Rajnath Singh had indicated the way the wind would blow when he spontaneously invited Modi back into the parliamentary board. Among state leaders, Vasundhara Raje was first to make her preference clear during her recent yatras, and Manohar Parrikar was explicit that Modi could attract the floating vote that often decides the fate of an election.
Regarding Madhya Pradesh Chief Minister Shivraj Singh, it needs to be said that like Raman Singh, he is an honest and excellent leader with the capacity to win his state again and again. It is no slur on their abilities, however, to say that they lack the cross-state appeal of Modi; and both have wisely recognised this.
All these grassroots leaders have risen to the occasion and ensured that Delhi is not sacrificed to coterie politics. RSS has wisely allowed the party to assert this autonomy. It would do well, however, to rein in the Vishwa Hindu Parishad which is trying to muddy the waters by raising issues that cannot be resolved through elections. Also, since the VHP has done precious little to advance its supposed agenda in the past two decades, this is not the time to polarize opinion or people. Some issues are best left to Time and History.
It bears recalling that the assertion by some politicians and media persons that the BJP rose from two seats in 1984 (post Indira Gandhi’s assassination) and captured power at the Centre in less than two decades because of the leadership of AB Vajpayee and LK Advani is simply incorrect. Both men were fully backed by the RSS and owed their power to that association. The Ram Janmabhoomi movement was an RSS movement, and was first mooted at Palampur when Murli Manohar Joshi was party president. BJP used it to rise to national eminence, and then arrive in Delhi.
It bearing recalling that an Advani crony who loves to describe himself as an RSS ideologue wrote a column in a daily newspaper on the tenth anniversary of the Babri demolition stating that the Ram Mandir movement was only a stratagem to garner public support and votes for the BJP, and there was never any intention to build the temple. This led Sushma Swaraj to call Rama Janmabhoomi an ‘encashed cheque’. After not protesting all these years, VHP cannot now make this its priority number one; it reeks of dishonesty and must stop.
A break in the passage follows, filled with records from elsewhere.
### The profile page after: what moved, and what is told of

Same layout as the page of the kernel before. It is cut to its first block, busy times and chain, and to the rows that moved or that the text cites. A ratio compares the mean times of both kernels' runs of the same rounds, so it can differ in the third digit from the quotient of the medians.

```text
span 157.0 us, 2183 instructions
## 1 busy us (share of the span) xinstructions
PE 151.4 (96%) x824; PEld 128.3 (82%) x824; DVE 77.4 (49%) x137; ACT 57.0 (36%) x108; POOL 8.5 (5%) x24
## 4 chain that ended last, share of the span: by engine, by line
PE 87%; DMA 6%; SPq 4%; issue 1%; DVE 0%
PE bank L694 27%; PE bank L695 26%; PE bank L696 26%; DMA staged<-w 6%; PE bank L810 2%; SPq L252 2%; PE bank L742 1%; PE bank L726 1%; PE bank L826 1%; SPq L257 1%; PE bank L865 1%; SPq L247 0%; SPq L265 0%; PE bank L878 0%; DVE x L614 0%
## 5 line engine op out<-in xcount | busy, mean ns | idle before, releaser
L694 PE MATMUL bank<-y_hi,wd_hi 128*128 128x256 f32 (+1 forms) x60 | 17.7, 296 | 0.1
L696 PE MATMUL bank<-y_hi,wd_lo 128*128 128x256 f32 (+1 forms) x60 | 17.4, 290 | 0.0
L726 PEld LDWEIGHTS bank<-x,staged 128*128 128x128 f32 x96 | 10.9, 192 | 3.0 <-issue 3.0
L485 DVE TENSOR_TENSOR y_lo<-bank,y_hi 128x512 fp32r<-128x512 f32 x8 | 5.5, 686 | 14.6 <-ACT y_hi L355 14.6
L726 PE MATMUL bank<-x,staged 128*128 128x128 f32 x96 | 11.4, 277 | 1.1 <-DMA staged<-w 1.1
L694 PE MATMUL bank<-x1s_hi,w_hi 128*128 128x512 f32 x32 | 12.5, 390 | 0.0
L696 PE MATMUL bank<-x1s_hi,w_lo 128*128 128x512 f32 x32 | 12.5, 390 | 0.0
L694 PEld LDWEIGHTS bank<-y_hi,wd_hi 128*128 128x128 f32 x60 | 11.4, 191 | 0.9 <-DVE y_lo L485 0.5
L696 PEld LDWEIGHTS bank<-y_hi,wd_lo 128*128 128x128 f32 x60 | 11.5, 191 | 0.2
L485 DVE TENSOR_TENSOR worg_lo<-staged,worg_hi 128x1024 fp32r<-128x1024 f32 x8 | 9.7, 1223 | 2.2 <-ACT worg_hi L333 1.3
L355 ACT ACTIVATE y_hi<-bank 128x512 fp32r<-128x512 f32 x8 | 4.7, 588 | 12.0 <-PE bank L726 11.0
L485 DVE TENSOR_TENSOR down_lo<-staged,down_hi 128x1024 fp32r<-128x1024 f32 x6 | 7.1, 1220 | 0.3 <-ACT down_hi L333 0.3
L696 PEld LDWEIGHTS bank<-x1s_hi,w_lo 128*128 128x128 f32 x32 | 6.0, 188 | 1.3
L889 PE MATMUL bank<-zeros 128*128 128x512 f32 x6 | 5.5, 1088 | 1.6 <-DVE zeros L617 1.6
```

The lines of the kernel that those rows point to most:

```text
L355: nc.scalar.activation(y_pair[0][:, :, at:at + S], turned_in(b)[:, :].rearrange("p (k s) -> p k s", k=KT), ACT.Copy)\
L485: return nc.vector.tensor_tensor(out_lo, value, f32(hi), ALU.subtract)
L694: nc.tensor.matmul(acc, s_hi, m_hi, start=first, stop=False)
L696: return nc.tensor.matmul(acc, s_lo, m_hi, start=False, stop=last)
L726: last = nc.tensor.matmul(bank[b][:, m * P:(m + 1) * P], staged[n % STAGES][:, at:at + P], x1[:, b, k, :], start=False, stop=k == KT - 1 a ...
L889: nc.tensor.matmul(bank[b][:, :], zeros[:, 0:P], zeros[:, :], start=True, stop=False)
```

Now that Narendra Modi has been anointed as the BJP’s primus inter pares, he should not be made to waste his energies in futile obstacle races. The task ahead is formidable enough.
Footnote: Unable to digest the rise and rise of Narendra Modi, Advani has peevishly resigned from all party posts, viz, national executive, parliamentary board, and election committee. Rajnath Singh has rejected the resignations, but it is fairly certain that the octogenarian will no longer attend party meetings, so they may well let him go.
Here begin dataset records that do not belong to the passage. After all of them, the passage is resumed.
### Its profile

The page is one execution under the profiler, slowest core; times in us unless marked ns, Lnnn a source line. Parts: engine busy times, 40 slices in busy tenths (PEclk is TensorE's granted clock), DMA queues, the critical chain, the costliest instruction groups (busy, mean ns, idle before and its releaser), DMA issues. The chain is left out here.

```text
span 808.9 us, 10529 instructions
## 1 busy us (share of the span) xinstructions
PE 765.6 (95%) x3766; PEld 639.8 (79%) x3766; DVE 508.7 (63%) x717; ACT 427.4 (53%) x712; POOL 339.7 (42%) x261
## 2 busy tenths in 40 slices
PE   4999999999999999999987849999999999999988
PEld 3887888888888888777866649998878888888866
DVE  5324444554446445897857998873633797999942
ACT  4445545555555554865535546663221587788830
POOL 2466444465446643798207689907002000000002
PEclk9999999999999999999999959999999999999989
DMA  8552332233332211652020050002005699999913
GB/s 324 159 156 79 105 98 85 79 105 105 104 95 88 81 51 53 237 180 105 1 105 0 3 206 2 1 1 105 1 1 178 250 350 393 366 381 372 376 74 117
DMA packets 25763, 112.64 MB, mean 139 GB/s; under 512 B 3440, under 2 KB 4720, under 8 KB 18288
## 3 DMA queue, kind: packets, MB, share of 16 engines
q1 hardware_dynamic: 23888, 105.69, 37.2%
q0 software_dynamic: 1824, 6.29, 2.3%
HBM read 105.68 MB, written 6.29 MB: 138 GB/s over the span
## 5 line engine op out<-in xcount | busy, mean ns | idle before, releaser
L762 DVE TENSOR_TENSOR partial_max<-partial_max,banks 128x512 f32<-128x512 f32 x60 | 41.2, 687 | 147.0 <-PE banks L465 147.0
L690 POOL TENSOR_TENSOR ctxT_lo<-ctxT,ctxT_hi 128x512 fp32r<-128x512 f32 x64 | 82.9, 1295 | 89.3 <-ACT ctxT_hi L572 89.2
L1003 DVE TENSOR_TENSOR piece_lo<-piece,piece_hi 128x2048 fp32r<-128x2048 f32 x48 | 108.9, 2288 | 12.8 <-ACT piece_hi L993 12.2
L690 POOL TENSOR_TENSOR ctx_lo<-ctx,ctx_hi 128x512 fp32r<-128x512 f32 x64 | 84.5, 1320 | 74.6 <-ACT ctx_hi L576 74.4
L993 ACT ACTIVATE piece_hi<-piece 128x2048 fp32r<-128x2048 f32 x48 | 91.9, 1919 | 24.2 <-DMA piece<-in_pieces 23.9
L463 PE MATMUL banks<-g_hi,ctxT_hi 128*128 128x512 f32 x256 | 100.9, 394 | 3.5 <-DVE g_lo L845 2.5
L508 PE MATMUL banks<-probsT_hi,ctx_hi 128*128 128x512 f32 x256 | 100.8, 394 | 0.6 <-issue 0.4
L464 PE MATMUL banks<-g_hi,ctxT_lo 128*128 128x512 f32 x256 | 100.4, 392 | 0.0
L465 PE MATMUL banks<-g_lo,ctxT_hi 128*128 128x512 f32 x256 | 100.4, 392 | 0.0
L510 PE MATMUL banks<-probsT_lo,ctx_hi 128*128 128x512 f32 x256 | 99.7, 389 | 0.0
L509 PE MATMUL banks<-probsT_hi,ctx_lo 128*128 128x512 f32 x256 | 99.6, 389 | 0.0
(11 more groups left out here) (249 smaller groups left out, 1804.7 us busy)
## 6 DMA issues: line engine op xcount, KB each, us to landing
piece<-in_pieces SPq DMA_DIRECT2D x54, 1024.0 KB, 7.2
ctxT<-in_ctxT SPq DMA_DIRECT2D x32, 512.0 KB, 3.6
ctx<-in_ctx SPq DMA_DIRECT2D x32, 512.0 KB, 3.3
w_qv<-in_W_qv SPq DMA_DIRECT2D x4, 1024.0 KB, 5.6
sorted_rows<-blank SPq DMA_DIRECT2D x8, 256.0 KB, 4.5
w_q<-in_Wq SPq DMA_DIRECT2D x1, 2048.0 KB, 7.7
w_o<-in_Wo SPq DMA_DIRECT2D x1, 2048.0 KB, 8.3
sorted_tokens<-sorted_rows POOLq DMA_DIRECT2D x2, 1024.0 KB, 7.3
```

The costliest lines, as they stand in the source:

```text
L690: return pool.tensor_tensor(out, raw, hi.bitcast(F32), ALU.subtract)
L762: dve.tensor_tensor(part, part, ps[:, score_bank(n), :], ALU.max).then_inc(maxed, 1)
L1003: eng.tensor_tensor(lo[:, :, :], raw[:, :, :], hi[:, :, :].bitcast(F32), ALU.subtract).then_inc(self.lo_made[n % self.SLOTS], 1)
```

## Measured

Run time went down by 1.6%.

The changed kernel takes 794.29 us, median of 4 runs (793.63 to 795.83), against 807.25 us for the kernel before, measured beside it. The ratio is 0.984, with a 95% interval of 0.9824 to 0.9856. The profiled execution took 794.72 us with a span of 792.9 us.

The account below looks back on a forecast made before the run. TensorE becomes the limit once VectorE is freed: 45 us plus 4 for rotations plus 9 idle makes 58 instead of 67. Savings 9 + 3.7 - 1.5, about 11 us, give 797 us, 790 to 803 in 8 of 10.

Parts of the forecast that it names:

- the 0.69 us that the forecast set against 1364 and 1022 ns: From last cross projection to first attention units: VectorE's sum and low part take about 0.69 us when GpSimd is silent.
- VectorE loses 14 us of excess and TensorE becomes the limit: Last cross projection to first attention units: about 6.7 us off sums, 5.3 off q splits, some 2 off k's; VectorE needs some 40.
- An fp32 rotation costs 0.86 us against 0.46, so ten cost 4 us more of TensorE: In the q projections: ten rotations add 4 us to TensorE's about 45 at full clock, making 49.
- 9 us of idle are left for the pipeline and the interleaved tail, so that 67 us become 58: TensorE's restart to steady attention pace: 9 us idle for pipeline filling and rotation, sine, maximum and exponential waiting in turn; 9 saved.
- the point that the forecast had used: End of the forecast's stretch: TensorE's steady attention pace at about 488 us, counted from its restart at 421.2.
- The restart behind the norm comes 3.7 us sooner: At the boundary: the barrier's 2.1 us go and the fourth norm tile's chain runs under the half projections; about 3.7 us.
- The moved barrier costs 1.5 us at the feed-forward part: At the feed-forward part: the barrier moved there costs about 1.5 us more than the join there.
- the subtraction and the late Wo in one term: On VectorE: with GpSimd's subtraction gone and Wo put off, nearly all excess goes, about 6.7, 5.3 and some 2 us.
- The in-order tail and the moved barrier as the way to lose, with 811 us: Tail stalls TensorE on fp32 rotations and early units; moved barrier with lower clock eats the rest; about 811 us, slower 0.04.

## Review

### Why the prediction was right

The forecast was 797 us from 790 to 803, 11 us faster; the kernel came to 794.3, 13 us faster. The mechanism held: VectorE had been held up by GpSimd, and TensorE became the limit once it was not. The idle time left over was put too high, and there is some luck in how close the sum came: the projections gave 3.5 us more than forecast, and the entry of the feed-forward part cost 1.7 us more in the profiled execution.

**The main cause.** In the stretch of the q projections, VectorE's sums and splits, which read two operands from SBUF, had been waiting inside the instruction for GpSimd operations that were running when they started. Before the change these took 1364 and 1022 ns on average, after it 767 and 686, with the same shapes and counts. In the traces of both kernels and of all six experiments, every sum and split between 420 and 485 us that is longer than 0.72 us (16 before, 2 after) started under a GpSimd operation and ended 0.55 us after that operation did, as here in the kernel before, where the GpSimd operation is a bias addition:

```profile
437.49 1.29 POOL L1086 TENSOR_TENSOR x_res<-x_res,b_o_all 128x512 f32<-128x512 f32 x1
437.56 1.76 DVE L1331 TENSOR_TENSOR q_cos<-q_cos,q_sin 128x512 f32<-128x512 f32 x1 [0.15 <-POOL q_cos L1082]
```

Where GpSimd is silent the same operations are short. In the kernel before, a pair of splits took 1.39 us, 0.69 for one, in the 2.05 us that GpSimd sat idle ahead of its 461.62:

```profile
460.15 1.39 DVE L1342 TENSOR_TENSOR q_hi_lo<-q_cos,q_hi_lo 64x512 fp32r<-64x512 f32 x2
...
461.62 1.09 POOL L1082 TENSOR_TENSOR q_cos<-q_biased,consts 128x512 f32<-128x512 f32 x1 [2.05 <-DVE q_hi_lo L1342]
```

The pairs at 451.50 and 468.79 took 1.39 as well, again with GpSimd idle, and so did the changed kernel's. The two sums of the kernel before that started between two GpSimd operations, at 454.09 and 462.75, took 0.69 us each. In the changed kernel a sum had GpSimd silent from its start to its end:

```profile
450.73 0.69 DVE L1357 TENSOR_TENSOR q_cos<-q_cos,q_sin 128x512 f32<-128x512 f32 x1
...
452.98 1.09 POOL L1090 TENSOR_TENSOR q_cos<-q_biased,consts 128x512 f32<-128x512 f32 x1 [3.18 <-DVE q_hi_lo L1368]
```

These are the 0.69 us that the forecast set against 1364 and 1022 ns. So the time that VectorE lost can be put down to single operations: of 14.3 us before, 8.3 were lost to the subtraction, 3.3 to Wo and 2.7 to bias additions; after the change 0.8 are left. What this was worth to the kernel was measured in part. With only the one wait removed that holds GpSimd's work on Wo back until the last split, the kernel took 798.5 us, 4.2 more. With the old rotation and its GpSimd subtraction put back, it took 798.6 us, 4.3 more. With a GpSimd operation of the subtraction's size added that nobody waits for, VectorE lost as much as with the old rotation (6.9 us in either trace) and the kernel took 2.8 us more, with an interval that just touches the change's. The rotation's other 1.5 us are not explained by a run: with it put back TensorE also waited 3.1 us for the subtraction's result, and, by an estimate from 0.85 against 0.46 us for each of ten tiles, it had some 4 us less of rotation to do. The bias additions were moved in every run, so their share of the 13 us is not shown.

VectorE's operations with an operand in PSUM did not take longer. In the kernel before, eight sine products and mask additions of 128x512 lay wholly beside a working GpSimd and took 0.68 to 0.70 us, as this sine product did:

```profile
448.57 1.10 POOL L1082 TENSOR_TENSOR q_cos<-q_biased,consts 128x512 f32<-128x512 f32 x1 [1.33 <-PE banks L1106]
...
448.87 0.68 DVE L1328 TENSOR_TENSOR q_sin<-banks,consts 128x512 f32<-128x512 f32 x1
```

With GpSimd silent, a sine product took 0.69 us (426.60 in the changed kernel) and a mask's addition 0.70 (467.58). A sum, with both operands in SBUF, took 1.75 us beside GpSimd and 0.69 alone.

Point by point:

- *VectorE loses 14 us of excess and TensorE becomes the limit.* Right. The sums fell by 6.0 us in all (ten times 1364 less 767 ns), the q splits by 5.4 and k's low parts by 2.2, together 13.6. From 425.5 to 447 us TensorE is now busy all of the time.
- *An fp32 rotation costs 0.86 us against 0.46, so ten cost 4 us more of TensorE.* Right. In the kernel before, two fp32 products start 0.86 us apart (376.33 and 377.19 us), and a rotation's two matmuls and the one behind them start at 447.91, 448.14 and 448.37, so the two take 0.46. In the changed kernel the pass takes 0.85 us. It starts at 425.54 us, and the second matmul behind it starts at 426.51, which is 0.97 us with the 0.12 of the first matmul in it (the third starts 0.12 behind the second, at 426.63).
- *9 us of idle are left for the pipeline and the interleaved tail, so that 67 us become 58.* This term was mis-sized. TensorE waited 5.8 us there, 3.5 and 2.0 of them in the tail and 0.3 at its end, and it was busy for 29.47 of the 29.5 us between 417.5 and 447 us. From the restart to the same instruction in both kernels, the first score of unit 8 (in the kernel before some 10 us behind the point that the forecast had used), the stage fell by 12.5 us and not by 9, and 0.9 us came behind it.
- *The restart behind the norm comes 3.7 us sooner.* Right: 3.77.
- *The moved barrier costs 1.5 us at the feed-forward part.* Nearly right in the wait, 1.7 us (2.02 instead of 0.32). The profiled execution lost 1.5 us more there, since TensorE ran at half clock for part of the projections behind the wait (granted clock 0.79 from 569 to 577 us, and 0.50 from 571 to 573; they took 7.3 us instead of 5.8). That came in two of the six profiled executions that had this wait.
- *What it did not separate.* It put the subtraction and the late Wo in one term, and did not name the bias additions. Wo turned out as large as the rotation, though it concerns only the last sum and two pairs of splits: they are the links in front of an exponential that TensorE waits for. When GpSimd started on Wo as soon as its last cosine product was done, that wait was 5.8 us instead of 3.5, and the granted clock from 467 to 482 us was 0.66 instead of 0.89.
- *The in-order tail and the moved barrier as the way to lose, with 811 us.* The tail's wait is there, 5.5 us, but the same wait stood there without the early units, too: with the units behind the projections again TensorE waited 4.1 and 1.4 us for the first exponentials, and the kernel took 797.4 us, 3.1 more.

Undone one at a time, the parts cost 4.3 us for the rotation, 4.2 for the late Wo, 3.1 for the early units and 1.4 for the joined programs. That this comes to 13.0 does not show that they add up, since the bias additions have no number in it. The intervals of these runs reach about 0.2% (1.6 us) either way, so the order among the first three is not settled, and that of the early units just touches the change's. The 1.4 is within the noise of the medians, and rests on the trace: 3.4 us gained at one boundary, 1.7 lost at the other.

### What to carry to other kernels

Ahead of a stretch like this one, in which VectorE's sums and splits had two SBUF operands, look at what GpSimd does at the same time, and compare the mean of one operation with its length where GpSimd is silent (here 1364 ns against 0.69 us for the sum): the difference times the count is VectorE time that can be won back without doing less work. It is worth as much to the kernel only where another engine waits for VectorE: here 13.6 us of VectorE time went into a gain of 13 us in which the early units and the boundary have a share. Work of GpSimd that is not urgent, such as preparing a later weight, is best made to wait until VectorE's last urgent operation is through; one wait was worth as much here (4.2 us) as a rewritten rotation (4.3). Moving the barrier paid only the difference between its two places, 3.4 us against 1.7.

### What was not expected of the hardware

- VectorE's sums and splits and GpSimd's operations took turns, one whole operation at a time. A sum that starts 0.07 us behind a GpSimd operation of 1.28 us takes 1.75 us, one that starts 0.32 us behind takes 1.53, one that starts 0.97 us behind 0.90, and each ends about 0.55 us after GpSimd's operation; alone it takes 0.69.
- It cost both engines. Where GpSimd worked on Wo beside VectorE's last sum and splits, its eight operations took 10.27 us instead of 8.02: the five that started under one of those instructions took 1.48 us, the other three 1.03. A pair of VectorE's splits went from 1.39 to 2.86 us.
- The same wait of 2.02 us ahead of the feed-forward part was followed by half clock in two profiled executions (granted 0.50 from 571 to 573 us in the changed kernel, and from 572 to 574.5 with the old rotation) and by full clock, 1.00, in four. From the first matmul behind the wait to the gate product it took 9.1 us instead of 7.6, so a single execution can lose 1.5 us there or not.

Advani has not resigned his Lok Sabha seat from Gandhinagar, won courtesy Narendra Modi in 2009, a mistake for which the Gujarat Chief Minister has paid dearly in subsequent years.
The impact of his tantrums on public opinion will be less than minimal. Those who doubt this assessment may recall that Advani was almost trounced by Rajesh Khanna in New Delhi in 1991, and had since relied on Narendra Modi to get elected from Gandhinagar. After the souring of relations between the two, he began searching for a safe seat outside Gujarat for 2014; he reportedly honed in on Bhopal, and hence his praise for Shivraj Singh Chouhan.
In other words, a man who needs a state stalwart to win his own parliamentary seat is not much of a vote-catcher anyway.